PrevUpHomeNext

Algorithms and Views That Use Parsers

Unless otherwise noted, all the algorithms and views are constrained very much like the way the parse() overloads are. The kinds of ranges, parsers, etc., that they accept are the same.

boost::parser::search()

As shown in The parse() API, the two patterns of parsing in Boost.Parser are whole-parse and prefix-parse. When you want to find something in the middle of the range being parsed, there's no parse API for that. You can of course make a simple parser that skips everything before what you're looking for.

namespace bp = boost::parser;
constexpr auto parser = /* ... */;
constexpr auto middle_parser = bp::omit[*(bp::char_ - parser)] >> parser;

middle_parser will skip over everything, one char_ at a time, as long as the next char_ is not the beginning of a successful match of parser. After this, control passes to parser itself. Ok, so that's not too hard to write. If you need to parse something from the middle in order to generate attributes, this is what you should use.

However, it often turns out you only need to find some subrange in the parsed range. In these cases, it would be nice to turn this into a proper algorithm in the pattern of the ones in std::ranges, since that's more idiomatic. boost::parser::search() is that algorithm. It has very similar semantics to std::ranges::search, except that it searches not for a match to an exact subrange, but to a match with the given parser. Like std::ranges::search(), it returns a subrange (boost::parser::subrange in C++17, std::ranges::subrange in C++20 and later).

namespace bp = boost::parser;
auto result = bp::search("aaXYZq", bp::lit("XYZ"), bp::ws);
assert(!result.empty());
assert(std::string_view(result.begin(), result.end() - result.begin()) == "XYZ");

Since boost::parser::search() returns a subrange, whatever parser you give it produces no attribute.
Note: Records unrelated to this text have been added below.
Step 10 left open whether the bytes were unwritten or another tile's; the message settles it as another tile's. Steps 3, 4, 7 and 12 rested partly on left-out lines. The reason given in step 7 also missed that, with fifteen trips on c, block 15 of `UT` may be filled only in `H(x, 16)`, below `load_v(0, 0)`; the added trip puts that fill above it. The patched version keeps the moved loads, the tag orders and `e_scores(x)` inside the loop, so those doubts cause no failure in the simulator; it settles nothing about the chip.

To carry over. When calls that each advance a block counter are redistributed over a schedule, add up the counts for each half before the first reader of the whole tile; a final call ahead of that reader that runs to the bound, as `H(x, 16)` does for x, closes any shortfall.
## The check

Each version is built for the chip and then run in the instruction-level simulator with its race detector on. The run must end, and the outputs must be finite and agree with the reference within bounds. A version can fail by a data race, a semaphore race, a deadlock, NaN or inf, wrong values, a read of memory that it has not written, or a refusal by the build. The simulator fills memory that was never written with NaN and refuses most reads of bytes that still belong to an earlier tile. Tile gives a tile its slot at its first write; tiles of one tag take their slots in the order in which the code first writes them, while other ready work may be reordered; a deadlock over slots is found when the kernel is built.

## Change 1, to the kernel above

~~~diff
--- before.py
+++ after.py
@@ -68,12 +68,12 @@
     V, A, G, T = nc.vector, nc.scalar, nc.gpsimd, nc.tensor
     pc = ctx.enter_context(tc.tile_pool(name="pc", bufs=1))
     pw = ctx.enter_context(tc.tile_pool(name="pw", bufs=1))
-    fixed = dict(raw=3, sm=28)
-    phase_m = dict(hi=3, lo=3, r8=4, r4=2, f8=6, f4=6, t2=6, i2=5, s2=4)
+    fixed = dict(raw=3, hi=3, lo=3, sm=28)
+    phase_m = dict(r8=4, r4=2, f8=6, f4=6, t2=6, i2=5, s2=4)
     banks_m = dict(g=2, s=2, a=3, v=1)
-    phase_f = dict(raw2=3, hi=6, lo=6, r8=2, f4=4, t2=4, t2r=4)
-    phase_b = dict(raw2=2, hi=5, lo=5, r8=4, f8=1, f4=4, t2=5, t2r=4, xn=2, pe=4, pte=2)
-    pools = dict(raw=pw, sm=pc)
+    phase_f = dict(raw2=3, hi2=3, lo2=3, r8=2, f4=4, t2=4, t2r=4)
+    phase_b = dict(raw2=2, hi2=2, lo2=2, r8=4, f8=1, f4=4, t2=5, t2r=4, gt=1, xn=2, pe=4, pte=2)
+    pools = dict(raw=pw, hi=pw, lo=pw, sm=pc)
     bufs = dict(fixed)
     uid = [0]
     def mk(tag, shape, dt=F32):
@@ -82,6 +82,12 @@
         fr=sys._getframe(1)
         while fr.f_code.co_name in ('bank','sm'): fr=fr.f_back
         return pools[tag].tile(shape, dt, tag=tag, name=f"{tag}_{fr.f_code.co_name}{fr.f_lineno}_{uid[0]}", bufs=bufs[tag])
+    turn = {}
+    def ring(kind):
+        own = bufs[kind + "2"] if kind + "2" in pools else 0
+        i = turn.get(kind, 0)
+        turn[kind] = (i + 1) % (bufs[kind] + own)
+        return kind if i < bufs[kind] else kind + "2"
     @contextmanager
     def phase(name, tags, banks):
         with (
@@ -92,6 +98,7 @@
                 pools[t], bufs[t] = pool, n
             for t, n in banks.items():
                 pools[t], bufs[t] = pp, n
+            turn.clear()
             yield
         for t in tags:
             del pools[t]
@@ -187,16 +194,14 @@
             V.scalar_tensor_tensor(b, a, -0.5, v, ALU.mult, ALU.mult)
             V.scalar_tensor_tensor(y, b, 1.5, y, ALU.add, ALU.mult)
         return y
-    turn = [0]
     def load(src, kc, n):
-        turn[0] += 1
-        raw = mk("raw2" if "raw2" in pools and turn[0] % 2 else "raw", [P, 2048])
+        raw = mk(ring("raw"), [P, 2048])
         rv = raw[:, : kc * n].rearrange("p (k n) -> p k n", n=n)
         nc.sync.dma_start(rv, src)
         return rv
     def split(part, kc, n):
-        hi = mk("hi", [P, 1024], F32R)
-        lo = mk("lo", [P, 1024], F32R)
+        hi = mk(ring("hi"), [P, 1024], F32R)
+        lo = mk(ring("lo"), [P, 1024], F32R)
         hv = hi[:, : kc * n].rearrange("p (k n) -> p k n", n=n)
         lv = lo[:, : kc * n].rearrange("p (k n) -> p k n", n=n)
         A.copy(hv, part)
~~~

I wrote bp::lit("XYZ") above; if I had written bp::string("XYZ") instead, the result (and lack of std::string construction) would not change.

As you can see above, one aspect of boost::parser::search() differs intentionally from the conventions of the std::ranges algorithms — it accepts C-style strings, treating them as if they were proper ranges.

Also, boost::parser::search() knows how to accommodate your iterator type. You can pass the C-style string "aaXYZq" as in the example above, or "aaXYZq" | bp::as_utf32, or "aaXYZq" | bp::as_utf8, or even "aaXYZq" | bp::as_utf16, and it will return a subrange whose iterators are the type that you passed as input, even though internally the iterator type might be something different (a UTF-8 -> UTF-32 transcoding iterator in Unicode parsing, as with all the | bp::as_utfN examples above). As long as you pass a range to be parsed whose value type is char, char8_t, char32_t, or that is adapted using some combination of as_utfN adaptors, this accommodation will operate correctly.

boost::parser::search() has multiple overloads. You can pass a range or an iterator/sentinel pair, and you can pass a skip parser or not. That's four overloads. Also, all four overloads take an optional boost::parser::trace parameter at the end. This is really handy for investigating why you're not finding something in the input that you expected to.

boost::parser::search_all

boost::parser::search_all creates boost::parser::search_all_views. boost::parser::search_all_view is a std::views-style view. It produces a range of subranges. Each subrange it produces is the next match of the given parser in the parsed range.

namespace bp = boost::parser;
auto r = "XYZaaXYZbaabaXYZXYZ" | bp::search_all(bp::lit("XYZ"));
int count = 0;
// Prints XYZ XYZ XYZ XYZ.
for (auto subrange : r) {
    std::cout << std::string_view(subrange.begin(), subrange.end() - subrange.begin()) << " ";
    ++count;
}
std::cout << "\n";
assert(count == 4);

All the details called out in the subsection on boost::parser::search() above apply to boost::parser::search_all: its parser produces no attributes; it accepts C-style strings as if they were ranges; and it knows how to get from the internally-used iterator type back to the given iterator type, in typical cases.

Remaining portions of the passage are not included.